Even though the steep drop in the number of DUCs corresponds with the COVID-19 pandemic, this trend has deeper origins. Before the start of the pandemic, U.S. producers had begun reducing investment in new projects and started exerting more capital discipline.
In other words, as the initial frenzy of the shale boom wore off and the industry began to mature during the 2010s, producers came to the consensus that the shift toward “Shale 3.0” would place emphasis on returning cash to investors over rampant production growth.
Investors, frustrated by years of low returns from the sector, had punished companies that looked to grow production at the expense of shareholder return and rewarded those that did not pursue liberal outlays on capital-intensive new projects.
While overall production and development increased throughout the decade, the development of new wells was more or less stagnant in every major shale basin except the Permian.
The COVID-19 effect
The onset of COVID-19 saw demand for oil plunge, putting prices into a freefall, and forcing domestic producers to close some of their active wells. In addition, many participants inside and outside the industry believed the pandemic was the catalyst for a Green Revolution, and producers began to curtail the scope and number of new projects.
When the economy emerged from the worst of the pandemic, producers responded to rebounding demand by tapping DUCs without drilling new wells to replace the latent capacity. This move was understandable for an industry that was supposed to act more judiciously with its capital, in a world that was supposed to move away from oil.
Now that Russia’s invasion of Ukraine has shifted the paradigm again, U.S. producers are significantly behind the curve, and the degree to which they can resume production is constrained by the fact that they have already expended their backlog of DUCs.
Regulatory limits
There are other factors at play. Producers claim that limits on fracking by certain states and the closing of certain coastlines (e.g., Alaska and California to offshore drilling) have also impeded their ability to drill new wells. The impact of President Biden’s attempts to suspend federal auctions for drilling is unclear, although it has become a hotly contested issue in Washington.

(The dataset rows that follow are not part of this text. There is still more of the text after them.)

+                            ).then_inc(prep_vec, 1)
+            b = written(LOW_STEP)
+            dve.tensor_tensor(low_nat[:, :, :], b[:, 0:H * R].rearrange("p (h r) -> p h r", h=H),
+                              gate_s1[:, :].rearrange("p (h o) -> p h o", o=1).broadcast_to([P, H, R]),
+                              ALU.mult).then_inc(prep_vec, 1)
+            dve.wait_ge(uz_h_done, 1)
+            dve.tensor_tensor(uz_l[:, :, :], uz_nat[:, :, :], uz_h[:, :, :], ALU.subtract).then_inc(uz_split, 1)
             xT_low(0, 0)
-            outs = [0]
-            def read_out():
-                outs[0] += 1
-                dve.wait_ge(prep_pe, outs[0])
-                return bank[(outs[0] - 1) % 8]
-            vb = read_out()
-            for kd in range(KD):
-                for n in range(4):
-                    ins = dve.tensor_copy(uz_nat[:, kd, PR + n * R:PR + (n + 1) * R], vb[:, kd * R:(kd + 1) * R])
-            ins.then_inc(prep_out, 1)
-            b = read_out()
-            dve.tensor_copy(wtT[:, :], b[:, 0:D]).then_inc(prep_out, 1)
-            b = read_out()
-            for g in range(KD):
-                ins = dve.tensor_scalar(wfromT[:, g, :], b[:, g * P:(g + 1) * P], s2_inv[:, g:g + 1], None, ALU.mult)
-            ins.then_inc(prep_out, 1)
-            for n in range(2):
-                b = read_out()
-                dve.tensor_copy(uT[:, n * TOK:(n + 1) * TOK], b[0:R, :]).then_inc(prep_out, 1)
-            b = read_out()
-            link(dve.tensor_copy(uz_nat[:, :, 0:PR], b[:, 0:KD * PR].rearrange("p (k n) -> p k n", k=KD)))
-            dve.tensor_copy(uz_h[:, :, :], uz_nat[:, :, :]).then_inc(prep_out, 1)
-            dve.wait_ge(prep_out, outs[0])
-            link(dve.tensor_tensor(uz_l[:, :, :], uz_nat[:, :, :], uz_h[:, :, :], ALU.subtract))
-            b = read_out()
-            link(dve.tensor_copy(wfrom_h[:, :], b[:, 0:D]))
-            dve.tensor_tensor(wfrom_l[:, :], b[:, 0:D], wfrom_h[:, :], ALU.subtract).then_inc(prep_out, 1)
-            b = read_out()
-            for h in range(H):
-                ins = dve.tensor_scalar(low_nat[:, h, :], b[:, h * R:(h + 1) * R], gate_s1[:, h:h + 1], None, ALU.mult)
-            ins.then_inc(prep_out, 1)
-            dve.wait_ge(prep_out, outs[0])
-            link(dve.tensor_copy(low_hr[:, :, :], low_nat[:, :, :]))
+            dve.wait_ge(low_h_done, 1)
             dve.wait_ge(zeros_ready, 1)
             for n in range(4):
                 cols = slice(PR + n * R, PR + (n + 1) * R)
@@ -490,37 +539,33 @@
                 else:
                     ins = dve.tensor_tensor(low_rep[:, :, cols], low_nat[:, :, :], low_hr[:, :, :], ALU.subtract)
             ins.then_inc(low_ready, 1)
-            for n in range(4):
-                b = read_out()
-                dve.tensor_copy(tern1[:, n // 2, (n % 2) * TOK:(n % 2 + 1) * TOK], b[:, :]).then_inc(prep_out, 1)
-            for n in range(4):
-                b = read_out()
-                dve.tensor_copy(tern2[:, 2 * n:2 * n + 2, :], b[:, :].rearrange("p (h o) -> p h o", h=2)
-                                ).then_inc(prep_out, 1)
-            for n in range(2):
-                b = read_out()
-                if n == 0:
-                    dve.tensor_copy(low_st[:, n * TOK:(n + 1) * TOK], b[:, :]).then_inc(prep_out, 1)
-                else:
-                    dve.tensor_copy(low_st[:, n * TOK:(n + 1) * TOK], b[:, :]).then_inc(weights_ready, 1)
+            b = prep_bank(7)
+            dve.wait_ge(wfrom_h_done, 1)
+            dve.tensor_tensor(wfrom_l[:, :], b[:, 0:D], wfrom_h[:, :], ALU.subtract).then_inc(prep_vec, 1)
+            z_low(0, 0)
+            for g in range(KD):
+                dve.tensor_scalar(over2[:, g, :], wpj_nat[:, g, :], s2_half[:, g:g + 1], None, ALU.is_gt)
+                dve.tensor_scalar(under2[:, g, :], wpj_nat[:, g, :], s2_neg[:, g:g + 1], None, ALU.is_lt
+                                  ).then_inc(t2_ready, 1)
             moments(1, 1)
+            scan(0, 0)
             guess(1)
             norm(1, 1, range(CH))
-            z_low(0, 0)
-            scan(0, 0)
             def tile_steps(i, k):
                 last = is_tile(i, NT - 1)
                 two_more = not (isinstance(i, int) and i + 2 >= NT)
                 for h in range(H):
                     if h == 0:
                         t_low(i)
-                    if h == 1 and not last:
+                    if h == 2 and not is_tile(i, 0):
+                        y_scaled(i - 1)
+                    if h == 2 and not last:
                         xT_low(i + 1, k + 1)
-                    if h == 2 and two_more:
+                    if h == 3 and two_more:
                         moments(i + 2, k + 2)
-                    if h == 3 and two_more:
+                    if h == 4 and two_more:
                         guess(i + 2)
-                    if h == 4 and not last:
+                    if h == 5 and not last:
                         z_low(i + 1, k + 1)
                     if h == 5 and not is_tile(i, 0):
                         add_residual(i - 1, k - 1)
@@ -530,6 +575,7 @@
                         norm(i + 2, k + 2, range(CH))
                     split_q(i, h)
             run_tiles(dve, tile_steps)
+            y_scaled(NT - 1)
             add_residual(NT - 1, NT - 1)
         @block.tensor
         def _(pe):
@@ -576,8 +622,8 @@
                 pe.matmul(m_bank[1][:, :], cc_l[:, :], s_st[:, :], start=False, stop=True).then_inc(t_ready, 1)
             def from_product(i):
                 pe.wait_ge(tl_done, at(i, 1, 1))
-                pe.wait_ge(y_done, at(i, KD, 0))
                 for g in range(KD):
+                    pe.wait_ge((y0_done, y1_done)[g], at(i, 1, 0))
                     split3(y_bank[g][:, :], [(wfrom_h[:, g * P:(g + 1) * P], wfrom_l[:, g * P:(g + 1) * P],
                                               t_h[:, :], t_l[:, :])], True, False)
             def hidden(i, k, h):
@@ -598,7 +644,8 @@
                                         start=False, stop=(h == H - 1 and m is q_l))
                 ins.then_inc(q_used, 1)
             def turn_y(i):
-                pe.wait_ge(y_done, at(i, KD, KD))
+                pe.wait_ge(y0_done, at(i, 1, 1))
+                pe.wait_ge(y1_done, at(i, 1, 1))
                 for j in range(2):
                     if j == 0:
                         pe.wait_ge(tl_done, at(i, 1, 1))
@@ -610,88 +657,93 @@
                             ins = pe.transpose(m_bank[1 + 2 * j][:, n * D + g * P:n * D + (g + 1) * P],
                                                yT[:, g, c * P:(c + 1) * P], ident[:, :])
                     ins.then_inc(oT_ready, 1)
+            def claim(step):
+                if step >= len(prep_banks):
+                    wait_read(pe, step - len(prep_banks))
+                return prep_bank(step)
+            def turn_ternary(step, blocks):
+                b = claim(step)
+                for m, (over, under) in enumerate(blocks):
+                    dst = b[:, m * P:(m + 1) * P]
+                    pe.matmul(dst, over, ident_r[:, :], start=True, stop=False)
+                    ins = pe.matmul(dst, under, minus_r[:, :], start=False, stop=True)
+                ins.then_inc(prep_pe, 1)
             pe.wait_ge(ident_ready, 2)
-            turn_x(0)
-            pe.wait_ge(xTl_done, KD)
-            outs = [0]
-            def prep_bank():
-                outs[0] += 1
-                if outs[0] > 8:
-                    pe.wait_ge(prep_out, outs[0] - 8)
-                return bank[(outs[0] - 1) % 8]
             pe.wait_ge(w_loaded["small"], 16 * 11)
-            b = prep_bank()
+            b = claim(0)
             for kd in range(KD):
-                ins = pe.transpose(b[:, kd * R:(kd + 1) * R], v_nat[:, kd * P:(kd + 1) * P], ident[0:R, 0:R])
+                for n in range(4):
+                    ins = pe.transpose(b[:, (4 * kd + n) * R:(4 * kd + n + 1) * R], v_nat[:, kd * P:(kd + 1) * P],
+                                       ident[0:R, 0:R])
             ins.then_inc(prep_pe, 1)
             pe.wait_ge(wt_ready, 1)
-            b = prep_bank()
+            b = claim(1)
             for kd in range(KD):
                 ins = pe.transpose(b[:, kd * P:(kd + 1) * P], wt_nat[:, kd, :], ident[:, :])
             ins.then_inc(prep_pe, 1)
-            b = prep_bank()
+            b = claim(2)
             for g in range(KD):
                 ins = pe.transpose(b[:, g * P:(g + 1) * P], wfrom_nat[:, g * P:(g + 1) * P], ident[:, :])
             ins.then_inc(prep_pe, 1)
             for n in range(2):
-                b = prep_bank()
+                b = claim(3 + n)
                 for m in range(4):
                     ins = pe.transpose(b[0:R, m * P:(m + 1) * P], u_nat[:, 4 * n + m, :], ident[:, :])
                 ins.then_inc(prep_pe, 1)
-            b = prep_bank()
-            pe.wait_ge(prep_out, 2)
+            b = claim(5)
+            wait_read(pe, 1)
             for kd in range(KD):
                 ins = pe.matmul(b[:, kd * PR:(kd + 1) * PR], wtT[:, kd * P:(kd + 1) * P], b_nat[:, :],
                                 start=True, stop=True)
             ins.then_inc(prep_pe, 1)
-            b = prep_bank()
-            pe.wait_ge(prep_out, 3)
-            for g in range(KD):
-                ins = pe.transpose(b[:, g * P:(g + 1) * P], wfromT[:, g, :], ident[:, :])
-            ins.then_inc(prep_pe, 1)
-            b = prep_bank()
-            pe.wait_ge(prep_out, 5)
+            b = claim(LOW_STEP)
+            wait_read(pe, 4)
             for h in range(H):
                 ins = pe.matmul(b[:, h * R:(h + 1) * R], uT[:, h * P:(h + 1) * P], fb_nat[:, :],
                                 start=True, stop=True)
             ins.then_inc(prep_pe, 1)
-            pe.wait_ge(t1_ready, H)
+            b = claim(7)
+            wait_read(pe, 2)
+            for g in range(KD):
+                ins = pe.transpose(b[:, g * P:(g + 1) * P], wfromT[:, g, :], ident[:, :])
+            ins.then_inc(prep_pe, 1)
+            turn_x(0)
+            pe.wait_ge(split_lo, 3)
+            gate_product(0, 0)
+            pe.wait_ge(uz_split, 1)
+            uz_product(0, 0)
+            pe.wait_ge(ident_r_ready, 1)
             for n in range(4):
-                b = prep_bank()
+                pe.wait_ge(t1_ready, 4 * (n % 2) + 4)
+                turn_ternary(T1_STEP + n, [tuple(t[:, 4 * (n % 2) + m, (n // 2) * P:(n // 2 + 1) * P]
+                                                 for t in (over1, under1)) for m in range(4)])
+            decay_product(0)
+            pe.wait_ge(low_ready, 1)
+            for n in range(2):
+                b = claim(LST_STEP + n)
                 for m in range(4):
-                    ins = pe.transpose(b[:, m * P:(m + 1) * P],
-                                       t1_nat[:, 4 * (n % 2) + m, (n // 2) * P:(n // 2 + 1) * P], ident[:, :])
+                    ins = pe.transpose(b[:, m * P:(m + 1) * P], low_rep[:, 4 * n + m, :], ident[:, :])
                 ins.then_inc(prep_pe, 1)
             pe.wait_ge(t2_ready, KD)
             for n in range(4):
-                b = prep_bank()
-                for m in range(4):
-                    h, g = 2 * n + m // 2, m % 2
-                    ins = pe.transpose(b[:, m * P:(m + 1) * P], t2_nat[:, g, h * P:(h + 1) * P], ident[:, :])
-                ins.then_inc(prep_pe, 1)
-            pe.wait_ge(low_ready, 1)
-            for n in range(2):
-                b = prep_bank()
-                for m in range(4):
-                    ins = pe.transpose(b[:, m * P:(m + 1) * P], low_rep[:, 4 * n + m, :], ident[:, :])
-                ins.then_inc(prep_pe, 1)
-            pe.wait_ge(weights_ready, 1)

In addition, the oil industry is not immune to the effects of the national labor shortage either. The oil industry relies on engineers who are in short supply, truckers who deliver goods and equipment from site to site, and contractors who face worker shortages of their own.
What is certain is that even if domestic producers develop new wells in record time—something that seems unlikely—the United States still, fundamentally, will not be able to drill itself out of this shortage.
The structural exclusion of Russia, the world’s third-largest oil producer, from global markets was always going to hurt. It will certainly hurt Europe more than the United States, as Russian crude oil comprises a negligible 1% to 2% of U.S. imports.
But oil is a fungible commodity for which Russia accounts for 14% of global supply. The amount excluded from the larger market is simply too large for producers in the United States and elsewhere to make up in a short period. In fact, the sanctions’ effectiveness is necessarily linked to price increases in the West. If there are none, then the sanctions cannot have worked.
The takeaway
Yet it is precisely for this reason that the United States and its allies will have to take diversifying their energy streams seriously in the decade to come if they wish to maintain real global influence in the long run.